With a focus on strong scientific and clinical activity, the ET has successfully competed for an N01 Phase II contract with NCI, a new Program Project Grant (P01) on epigenetics and the OSUCCC–James' first SPORE (P50) grant.
Major accomplishments include:
Phase I (U01) – Michael Grever, MD
Phase II (N01) – Miguel Villalona, MD
P01 Epigenetic Therapeutics – Samson Jacob, PhD
P01 CLL Research Consortium – Michael Grever, PhD
LLS-Center of Excellence in CLL – John Byrd, MD
SPORE in Therapeutics of Leukemia – John Byrd, MD, Clara Bloomfield, MD
V Foundation/AACR Translational Award – Miguel Villalona, MD
NIH-Faculty Training Grant in Therapeutics – John Byrd, MD
Selected Findings & Developments
miRNA 221/222 Confers Tamoxifen Resistance in Breast Cancer
miRNA 155 Dysregulated Early in Hepatocellular Carcinogenesis Development
Epigenetic Silencing of Tumor Suppressor Genes and Mutations in DAPK1 Contributes to CLL
Novel Class of Quinoline-Based DNA Hypomethylating Agents Under Investigation: Will be Developed for Clinical Studies in Man
Explorating Silvestrol as Selective Inhibitor Translation Mcl-1
Developing Epigenetic Therapeutic Approach to AML in the Elderly
Developing Effective New Therapeutic Agents for Drug Resistant CLL
Developing Molecular Targeted Agents for Hepatobiliary Cancer
Two Novel Small Molecules Designed at OSU Enter Phase I Clinical Trials
Recognitions, Honors & Awards (2008 & 2009)
R21 Quick Trial NCI Grant
The R21 Quick Trial NCI Grant was awarded for correlative science of clinical trials.
Discoveries & Inventions
Anti-Cancer Compound Invention
Two compounds were invented and developed in conjunction with the Molecular Carcinogenesis & Chemoprevention Research Program, and the ET is now licensed and progressing toward clinical development.
Based on studies in Dr. Michael Grever’s and Dr. David Lucas’ laboratories, A. Douglas Kinghorn, PhD, DSc, chemically identified Silvestrol, a unique agent obtained from Malaysian plant material. NCI has accepted Silvestrol, a selective inhibitor for translation initiation of Mcl-1, into the Developmental Therapeutics Program for preclinical studies.
The agent maintains selective effects against malignant B cells while sparing normal immune effector lymphoid cells. It also demonstrates impressive in vivo anti-tumor activity against malignant lymphoid murine models.

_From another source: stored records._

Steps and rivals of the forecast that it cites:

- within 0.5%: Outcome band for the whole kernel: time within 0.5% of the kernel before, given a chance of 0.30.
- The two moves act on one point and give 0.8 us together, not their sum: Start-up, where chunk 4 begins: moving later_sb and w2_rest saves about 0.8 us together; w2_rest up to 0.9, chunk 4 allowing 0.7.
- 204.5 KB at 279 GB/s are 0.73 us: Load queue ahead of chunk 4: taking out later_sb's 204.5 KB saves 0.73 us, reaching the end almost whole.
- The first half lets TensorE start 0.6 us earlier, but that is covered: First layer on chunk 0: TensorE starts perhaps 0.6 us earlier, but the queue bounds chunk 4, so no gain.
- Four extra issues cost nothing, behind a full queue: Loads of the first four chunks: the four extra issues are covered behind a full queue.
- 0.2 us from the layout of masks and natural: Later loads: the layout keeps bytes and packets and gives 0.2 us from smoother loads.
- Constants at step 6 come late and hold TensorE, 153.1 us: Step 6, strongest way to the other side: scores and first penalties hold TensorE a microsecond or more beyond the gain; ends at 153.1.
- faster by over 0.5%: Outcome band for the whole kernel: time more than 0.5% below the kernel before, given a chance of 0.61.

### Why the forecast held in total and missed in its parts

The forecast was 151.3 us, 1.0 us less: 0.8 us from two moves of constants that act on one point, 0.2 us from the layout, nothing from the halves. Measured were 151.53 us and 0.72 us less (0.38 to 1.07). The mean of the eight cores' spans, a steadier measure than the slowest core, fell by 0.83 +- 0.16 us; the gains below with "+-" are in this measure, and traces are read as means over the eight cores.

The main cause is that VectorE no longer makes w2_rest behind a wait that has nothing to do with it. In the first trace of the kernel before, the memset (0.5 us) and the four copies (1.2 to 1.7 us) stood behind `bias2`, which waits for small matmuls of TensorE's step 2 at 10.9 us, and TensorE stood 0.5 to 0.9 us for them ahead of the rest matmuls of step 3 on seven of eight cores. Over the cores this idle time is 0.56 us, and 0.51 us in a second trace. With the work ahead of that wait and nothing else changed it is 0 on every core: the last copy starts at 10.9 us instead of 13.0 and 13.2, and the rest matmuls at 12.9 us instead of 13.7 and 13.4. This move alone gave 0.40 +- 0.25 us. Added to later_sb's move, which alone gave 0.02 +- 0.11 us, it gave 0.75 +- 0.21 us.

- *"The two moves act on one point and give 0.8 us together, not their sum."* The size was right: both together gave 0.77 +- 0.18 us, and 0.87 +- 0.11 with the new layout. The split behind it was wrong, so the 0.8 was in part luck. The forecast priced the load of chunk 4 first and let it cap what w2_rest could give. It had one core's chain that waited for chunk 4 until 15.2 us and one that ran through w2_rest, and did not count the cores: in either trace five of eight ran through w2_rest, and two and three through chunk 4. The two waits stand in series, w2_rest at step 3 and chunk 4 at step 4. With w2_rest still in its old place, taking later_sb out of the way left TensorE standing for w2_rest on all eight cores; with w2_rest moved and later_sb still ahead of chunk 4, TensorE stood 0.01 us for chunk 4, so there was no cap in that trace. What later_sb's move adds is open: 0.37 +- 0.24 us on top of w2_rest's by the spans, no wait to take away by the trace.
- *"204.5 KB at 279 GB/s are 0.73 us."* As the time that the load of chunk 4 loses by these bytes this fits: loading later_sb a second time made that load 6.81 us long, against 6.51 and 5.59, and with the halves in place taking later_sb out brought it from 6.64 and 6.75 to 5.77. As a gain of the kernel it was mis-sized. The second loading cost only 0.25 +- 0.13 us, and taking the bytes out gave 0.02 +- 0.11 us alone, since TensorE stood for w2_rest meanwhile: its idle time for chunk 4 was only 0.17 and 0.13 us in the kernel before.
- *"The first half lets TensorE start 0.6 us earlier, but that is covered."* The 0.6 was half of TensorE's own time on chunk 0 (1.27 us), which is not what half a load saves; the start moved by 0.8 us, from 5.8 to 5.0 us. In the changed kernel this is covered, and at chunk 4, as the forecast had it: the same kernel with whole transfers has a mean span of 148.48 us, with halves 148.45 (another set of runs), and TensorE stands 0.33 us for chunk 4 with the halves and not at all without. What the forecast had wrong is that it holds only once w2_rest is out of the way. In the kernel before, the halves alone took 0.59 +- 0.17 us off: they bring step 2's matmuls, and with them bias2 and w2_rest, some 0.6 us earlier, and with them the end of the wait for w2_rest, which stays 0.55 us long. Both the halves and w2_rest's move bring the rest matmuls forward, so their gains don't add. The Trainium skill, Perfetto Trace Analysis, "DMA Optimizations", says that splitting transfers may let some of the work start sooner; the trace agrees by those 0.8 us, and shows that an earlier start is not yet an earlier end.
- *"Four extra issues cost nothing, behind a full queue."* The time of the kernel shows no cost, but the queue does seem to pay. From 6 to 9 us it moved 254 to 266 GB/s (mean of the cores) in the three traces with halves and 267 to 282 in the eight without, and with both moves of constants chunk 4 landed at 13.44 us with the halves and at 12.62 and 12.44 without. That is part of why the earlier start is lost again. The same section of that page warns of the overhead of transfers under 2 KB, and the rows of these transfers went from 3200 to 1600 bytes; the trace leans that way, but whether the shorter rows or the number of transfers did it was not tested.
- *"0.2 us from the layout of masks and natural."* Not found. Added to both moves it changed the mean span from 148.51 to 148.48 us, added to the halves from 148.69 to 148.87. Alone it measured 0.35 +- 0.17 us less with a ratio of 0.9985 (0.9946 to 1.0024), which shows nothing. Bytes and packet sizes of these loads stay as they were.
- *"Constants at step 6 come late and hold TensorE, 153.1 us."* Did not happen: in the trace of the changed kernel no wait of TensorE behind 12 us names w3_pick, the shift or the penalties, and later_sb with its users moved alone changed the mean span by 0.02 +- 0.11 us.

New Pharmacologic Approach for Flavopiridol Delivery
ET investigators developed a new pharmacologic approach for Flavopiridol delivery, rescuing the early clinical development of this cyclin-dependent kinase inhibitor as an effective new therapy for advanced chronic lymphocytic leukemia. The investigators identified the extensive plasma protein binding of the agent, which is one of the most effective agents in treating resistant CLL.
The new pharmacologic approach for the cdk inhibitor’s delivery has shown remarkable clinical activity, with an overall response rate of 45 percent in heavily pretreated patients with bulky disease associated with poor cytogenetics.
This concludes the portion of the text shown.